Discussion in 'Pickups & Electronics [BG]' started by NKBassman, Jul 26, 2012.


  1. NKBassman

    NKBassman Nerd Supporting Member

    Joined:
    Jun 16, 2009
    Location:
    Winnipeg
    Backstory:
    My RD Artist preamp has never worked properly since it arrived in my hands last year. First the compressor/expander function wasn’t working properly. Then I started getting some static in the “bright” mode. It was fine at band practice, but ruined a few tracks we tried in the studio, which was totally not cool.

    The last straw came a few weeks ago when the neck pickup got really quiet all of a sudden. It didn’t actually completely die though, and the pickups are totally encased in resin, so I figured the pickup problem may actually lie with the preamp instead of the pickup itself, so last night I decided to start taking things apart.


    Action:
    First thing I did was to start removing the preamp board from the bass. Turns out the Bass and Treble boost/cut pots are soldered directly to the preamp board, so those had to be loosened from the top of the body to get the preamp out. The pickups, switches and volume knobs are connected to the preamp board with little multi-prong clip connectors (not sure what the technical term for these is called), so they were super easy to disconnect.
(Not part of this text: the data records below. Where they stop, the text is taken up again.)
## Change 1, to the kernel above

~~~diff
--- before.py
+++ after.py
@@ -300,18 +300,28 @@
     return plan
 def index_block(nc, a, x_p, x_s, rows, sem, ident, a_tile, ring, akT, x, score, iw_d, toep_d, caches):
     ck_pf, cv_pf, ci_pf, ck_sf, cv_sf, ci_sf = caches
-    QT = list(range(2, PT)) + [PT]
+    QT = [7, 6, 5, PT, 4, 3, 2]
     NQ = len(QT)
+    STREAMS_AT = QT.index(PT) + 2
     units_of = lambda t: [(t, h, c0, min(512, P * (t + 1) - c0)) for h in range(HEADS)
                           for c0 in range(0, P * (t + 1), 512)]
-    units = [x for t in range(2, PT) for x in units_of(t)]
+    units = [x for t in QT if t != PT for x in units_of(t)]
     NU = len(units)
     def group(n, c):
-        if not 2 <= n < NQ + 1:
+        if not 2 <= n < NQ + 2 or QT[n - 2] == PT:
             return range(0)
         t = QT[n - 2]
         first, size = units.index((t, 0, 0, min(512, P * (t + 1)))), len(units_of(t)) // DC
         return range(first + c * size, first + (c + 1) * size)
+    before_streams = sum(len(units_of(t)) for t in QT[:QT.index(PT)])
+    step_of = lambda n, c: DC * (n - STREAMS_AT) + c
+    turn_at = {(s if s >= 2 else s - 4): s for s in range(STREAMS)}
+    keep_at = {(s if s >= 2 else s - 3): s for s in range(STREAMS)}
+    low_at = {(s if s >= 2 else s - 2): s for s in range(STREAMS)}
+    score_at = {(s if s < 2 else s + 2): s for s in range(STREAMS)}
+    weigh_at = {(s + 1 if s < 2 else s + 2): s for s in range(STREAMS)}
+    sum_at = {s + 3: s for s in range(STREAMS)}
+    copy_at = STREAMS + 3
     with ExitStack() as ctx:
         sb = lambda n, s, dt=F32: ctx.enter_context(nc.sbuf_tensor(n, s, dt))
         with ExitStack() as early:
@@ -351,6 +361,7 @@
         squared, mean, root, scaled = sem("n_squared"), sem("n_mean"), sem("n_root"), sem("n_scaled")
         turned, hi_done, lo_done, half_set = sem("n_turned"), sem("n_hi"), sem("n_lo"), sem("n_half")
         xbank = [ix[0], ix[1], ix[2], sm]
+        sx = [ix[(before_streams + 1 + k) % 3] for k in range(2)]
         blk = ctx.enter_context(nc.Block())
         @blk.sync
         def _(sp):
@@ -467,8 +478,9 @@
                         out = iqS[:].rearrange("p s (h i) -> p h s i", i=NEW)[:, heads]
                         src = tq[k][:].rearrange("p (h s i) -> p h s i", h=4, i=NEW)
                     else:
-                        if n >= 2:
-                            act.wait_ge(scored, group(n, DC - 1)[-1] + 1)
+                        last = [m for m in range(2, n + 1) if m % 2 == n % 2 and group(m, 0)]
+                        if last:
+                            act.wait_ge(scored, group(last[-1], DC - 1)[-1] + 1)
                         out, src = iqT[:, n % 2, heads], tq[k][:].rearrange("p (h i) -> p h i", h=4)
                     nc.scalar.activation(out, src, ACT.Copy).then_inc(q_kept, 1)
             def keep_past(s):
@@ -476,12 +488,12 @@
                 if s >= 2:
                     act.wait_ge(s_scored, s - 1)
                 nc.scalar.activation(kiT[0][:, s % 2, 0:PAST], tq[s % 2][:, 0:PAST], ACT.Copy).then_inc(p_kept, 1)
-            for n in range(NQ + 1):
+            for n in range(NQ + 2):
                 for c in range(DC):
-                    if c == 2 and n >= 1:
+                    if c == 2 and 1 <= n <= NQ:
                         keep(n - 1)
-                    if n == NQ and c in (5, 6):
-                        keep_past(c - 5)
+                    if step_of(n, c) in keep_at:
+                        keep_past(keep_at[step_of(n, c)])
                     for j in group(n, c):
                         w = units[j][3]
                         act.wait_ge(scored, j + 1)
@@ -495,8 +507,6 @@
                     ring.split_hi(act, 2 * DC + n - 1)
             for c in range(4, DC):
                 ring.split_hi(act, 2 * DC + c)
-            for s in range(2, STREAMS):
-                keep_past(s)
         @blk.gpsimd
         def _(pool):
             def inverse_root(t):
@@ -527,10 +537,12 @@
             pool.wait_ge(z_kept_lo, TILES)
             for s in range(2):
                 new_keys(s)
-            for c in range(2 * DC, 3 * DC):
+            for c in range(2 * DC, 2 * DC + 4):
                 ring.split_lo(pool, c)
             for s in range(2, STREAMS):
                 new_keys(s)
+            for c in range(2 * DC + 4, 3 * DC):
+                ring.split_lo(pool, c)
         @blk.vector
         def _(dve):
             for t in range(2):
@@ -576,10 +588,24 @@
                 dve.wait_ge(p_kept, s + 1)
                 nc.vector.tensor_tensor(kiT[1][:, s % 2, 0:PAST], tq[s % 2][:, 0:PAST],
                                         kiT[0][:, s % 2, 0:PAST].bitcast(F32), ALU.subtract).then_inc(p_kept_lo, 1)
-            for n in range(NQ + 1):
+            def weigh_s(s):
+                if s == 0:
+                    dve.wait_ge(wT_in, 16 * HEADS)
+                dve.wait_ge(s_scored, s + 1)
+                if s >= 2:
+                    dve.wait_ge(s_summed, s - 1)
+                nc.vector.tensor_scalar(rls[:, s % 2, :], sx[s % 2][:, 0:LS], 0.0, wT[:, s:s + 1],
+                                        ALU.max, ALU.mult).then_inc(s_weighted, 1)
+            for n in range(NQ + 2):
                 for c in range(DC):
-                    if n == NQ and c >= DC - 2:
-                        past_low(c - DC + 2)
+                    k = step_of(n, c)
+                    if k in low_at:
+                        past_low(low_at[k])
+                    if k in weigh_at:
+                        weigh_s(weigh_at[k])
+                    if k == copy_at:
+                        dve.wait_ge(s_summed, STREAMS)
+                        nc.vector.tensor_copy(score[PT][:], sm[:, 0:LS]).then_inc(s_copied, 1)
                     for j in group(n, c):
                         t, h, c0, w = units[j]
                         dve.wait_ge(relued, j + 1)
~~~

    I tested the pickups with a multi meter and as it turned out my assumption was correct. Both pickups measured the same, in the vicinity of 6.5 kOhms.

    This is where I ran into a snag, and why I decided to start this thread (assuming there’d be more problems down the road). I decided to try to keep the entire wiring harness intact and keep all the original components together for resale purposes. Everything was going smoothly until I got to the output jack… the nut is jammed on the threads and won’t come all the way off.

    So this is my first stopping point for questions:

    1) Anyone have any bright ideas how to get the nut off what I’m assuming is a buggered thread on the jack? The nut begins to loosen then jams after a few turns, at which point the whole sleeve of the jack begins turning. I suppose I could re-use the original jack, but I really didn’t want to have to un-solder any of the original wiring.

    2) I’m no whiz, but the existing jack seems to be some kind of stereo or switching jack (most likely for disconnecting the battery when unplugged). It has two “prongs” and 4 solder lugs. If I need to reuse the jack, I assume this won’t be a problem for a passive setup?

    3) On that note, I’d also like to toss around some ideas for how to wire it back up. I understand the issues with VVTT and the tone controls interacting, but at this point I’m leaning towards that type of setup anyway. Other ideas I’ve tossed around are VVT, Series/Parallel switching, or going hog wild with stereo outputs and whatnot. Open to discussion.
    Thanks in advance.
     
  2. NKBassman

    NKBassman Nerd Supporting Member

    Joined:
    Jun 16, 2009
    Location:
    Winnipeg
    Some pictures:

    Removing the back plate
    [​IMG]

    Switches
    [​IMG]

    Other side of the preamp board
    [​IMG]
     
  3. NKBassman

    NKBassman Nerd Supporting Member

    Joined:
    Jun 16, 2009
    Location:
    Winnipeg
    Made some progress yesterday with a little help from my tech. 5 minutes and a bruised fingertip later, he had the jack off.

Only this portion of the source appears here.